## Try it
Write out the stretch of lines below that begins at the line with "read of front_stats(0)." and ends at the line with "The same PSUM", including both, exactly as given and nothing more.

** Opening Exercise input block **

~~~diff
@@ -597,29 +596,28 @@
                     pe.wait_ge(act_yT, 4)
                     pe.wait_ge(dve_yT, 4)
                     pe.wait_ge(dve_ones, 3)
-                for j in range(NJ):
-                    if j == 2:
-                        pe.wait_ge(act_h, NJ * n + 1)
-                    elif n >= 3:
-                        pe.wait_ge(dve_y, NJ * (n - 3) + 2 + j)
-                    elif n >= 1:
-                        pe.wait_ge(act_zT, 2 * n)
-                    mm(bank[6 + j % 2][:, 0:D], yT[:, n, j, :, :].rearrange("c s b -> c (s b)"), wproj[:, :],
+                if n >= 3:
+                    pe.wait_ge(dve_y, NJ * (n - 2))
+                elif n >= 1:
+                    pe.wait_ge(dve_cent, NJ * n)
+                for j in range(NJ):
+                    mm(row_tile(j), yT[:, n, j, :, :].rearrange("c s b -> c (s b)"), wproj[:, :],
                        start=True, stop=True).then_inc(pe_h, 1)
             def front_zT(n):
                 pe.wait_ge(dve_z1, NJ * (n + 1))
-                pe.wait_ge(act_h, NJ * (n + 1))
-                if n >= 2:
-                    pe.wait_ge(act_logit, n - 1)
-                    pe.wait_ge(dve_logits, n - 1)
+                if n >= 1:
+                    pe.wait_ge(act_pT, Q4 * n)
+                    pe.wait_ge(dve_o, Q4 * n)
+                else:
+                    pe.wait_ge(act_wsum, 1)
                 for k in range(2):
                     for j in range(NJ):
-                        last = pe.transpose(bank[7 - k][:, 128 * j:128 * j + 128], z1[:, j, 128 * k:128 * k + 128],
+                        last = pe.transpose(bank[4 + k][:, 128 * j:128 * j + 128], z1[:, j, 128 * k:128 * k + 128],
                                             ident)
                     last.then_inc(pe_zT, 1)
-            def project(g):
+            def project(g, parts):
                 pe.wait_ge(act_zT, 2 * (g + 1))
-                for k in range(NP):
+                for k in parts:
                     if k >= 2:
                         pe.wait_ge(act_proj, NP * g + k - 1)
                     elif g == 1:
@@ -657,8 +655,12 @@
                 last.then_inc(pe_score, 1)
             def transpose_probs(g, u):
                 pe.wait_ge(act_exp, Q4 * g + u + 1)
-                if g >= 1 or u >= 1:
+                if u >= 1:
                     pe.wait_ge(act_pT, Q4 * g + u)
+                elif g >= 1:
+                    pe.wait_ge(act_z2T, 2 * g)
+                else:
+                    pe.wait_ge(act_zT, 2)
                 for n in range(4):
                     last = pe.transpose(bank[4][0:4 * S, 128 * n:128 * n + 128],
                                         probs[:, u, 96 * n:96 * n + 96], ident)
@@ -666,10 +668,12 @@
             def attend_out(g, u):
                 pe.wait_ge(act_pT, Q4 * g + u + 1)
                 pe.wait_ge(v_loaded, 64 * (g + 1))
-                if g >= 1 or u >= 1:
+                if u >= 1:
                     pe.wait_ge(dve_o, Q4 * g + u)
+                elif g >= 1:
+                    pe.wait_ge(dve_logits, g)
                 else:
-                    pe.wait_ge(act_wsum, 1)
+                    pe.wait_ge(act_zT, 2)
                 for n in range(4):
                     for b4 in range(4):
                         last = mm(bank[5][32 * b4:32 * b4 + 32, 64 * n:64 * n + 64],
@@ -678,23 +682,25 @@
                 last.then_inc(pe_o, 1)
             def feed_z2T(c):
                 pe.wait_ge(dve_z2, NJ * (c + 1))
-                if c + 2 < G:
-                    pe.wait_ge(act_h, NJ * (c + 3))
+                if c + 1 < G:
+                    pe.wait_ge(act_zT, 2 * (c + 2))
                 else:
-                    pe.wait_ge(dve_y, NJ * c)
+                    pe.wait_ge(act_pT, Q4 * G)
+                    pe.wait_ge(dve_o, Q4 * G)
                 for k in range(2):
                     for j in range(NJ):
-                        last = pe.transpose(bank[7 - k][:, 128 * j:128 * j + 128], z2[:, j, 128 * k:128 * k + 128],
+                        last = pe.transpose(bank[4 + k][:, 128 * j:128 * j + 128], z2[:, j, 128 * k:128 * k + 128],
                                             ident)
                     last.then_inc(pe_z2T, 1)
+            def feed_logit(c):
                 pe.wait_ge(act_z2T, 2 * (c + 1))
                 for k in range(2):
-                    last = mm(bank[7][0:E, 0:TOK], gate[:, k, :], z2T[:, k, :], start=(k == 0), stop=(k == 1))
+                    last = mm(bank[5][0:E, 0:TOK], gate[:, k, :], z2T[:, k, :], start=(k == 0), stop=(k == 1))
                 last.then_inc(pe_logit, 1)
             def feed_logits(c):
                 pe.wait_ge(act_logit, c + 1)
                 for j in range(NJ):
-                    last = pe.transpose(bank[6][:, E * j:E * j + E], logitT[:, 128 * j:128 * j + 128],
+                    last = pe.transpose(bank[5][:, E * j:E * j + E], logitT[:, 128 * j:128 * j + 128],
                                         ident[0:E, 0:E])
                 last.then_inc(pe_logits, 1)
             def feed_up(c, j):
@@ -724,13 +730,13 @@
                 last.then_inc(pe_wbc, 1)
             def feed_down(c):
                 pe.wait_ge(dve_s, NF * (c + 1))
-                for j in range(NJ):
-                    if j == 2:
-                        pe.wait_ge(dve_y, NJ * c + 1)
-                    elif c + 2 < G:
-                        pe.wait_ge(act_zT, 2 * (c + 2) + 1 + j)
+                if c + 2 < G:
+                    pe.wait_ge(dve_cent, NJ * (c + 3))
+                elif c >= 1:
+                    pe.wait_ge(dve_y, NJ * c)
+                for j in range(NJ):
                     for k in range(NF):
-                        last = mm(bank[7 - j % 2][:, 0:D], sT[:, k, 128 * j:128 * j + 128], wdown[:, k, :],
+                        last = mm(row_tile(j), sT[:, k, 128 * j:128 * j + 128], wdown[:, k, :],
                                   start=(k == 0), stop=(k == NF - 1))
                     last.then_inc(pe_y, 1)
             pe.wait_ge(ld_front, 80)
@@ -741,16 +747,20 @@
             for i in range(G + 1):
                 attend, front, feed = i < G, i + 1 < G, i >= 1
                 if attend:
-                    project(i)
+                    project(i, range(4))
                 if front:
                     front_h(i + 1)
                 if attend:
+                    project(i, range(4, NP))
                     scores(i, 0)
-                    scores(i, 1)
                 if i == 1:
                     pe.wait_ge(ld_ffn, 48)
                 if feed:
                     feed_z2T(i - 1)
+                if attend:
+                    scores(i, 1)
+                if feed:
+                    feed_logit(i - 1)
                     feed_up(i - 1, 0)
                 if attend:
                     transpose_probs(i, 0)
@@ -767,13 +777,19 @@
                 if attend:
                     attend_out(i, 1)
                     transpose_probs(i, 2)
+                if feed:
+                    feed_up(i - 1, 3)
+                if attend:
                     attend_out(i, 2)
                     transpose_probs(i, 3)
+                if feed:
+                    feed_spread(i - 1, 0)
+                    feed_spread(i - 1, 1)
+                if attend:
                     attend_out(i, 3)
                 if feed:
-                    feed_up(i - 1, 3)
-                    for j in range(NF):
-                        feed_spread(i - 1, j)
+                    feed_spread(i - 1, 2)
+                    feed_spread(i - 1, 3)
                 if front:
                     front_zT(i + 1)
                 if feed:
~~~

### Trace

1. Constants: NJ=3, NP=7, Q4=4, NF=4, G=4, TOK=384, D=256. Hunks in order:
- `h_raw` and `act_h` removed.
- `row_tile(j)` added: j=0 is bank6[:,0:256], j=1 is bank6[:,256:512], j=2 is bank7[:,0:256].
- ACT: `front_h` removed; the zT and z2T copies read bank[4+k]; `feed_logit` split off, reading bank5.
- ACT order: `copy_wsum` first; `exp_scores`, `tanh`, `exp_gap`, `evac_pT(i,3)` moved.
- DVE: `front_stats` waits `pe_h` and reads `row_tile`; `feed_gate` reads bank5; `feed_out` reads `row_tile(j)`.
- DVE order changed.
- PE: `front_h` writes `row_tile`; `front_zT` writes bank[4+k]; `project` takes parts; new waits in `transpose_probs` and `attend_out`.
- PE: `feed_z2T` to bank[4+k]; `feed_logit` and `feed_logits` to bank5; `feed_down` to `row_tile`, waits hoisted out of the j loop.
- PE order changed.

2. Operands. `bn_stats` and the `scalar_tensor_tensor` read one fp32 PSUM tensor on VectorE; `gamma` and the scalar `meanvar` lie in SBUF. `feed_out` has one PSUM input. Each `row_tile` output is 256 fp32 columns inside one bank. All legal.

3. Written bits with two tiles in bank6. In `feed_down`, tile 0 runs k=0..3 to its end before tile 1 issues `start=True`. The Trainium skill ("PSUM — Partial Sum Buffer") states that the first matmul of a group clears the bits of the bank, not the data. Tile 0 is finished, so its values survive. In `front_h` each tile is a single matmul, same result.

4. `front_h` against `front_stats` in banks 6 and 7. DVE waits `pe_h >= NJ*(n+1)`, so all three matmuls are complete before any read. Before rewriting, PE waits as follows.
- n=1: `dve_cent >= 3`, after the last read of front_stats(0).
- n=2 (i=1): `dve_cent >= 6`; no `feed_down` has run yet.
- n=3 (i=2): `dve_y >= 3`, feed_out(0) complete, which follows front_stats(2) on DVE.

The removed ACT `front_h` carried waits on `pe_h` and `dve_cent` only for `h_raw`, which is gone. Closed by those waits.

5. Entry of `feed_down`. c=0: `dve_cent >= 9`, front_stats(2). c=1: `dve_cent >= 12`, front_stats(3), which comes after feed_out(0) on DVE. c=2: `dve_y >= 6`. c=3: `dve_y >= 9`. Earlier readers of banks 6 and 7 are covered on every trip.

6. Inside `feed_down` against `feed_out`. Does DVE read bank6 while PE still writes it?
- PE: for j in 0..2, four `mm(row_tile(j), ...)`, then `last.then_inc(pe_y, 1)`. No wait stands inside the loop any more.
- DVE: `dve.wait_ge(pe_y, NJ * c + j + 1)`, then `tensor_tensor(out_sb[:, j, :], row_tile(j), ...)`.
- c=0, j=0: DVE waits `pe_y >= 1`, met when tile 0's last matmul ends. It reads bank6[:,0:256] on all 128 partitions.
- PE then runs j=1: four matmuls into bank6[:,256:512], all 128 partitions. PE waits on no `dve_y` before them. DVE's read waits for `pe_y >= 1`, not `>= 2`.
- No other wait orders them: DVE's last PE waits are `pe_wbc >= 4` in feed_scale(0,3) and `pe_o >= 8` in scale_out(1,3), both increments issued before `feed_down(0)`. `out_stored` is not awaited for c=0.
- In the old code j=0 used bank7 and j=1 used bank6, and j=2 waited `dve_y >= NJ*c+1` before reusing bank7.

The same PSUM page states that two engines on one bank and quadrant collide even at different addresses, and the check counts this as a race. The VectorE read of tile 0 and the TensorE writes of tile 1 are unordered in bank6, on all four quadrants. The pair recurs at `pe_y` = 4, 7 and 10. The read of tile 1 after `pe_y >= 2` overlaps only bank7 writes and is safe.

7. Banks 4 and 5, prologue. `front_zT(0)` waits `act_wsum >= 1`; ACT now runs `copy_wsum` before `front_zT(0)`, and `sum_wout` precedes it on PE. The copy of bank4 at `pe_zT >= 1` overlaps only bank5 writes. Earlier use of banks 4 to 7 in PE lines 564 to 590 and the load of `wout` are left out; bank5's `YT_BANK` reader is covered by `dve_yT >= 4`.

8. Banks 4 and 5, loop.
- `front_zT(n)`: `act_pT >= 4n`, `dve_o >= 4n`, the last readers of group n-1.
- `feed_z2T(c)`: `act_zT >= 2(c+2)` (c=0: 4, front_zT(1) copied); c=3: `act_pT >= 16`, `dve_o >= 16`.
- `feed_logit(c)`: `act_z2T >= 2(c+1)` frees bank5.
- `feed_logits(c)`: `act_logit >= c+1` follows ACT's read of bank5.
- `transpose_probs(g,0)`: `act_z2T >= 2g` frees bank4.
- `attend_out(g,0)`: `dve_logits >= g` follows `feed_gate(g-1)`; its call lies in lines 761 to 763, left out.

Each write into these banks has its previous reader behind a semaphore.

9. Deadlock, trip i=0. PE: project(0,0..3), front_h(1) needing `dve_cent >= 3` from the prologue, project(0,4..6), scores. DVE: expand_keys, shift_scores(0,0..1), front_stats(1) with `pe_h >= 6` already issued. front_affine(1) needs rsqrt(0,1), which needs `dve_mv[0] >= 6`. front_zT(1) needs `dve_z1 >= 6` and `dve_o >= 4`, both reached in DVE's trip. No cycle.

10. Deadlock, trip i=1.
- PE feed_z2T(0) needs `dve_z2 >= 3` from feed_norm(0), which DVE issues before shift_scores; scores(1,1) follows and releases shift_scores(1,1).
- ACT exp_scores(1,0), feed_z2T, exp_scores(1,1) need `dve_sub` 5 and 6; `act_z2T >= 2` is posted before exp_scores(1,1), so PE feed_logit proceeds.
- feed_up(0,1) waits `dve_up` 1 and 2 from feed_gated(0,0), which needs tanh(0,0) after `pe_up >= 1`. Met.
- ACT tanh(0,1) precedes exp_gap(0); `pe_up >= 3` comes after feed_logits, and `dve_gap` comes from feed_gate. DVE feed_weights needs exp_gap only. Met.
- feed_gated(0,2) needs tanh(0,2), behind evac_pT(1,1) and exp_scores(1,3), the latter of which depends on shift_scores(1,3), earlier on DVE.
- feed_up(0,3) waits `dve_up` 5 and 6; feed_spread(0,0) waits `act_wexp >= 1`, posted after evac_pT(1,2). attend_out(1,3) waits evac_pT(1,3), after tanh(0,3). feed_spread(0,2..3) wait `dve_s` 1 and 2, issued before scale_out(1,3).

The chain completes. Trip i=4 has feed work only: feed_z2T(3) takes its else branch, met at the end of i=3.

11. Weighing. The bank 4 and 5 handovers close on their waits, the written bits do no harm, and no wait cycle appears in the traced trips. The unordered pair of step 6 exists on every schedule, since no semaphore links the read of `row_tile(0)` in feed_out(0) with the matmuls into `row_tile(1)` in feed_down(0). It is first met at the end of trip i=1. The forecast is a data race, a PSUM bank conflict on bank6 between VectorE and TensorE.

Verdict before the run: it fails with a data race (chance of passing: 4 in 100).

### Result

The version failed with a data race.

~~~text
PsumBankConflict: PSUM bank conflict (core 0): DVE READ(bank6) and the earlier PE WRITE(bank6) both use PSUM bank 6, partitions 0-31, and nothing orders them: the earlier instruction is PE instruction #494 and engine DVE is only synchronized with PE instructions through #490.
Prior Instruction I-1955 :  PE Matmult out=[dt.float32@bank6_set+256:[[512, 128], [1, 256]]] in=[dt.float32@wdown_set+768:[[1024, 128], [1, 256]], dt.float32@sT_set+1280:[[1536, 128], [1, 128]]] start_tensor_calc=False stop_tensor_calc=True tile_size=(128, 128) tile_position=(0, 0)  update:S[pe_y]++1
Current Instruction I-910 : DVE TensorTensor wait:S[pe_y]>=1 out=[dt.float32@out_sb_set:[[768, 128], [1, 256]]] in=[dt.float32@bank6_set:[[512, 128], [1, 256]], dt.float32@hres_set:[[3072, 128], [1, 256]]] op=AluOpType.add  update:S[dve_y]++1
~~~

** Closing Exercise input block **

## Response below
- n=1: `dve_cent >= 3`, after the last read of front_stats(0).
- n=2 (i=1): `dve_cent >= 6`; no `feed_down` has run yet.
- n=3 (i=2): `dve_y >= 3`, feed_out(0) complete, which follows front_stats(2) on DVE.

The removed ACT `front_h` carried waits on `pe_h` and `dve_cent` only for `h_raw`, which is gone. Closed by those waits.

5. Entry of `feed_down`. c=0: `dve_cent >= 9`, front_stats(2). c=1: `dve_cent >= 12`, front_stats(3), which comes after feed_out(0) on DVE. c=2: `dve_y >= 6`. c=3: `dve_y >= 9`. Earlier readers of banks 6 and 7 are covered on every trip.

6. Inside `feed_down` against `feed_out`. Does DVE read bank6 while PE still writes it?
- PE: for j in 0..2, four `mm(row_tile(j), ...)`, then `last.then_inc(pe_y, 1)`. No wait stands inside the loop any more.
- DVE: `dve.wait_ge(pe_y, NJ * c + j + 1)`, then `tensor_tensor(out_sb[:, j, :], row_tile(j), ...)`.
- c=0, j=0: DVE waits `pe_y >= 1`, met when tile 0's last matmul ends. It reads bank6[:,0:256] on all 128 partitions.
- PE then runs j=1: four matmuls into bank6[:,256:512], all 128 partitions. PE waits on no `dve_y` before them. DVE's read waits for `pe_y >= 1`, not `>= 2`.
- No other wait orders them: DVE's last PE waits are `pe_wbc >= 4` in feed_scale(0,3) and `pe_o >= 8` in scale_out(1,3), both increments issued before `feed_down(0)`. `out_stored` is not awaited for c=0.
- In the old code j=0 used bank7 and j=1 used bank6, and j=2 waited `dve_y >= NJ*c+1` before reusing bank7.

The same PSUM page states that two engines on one bank and quadrant collide even at different addresses, and the check counts this as a race. The VectorE read of tile 0 and the TensorE writes of tile 1 are unordered in bank6, on all four quadrants. The pair recurs at `pe_y` = 4, 7 and 10. The read of tile 1 after `pe_y >= 2` overlaps only bank7 writes and is safe.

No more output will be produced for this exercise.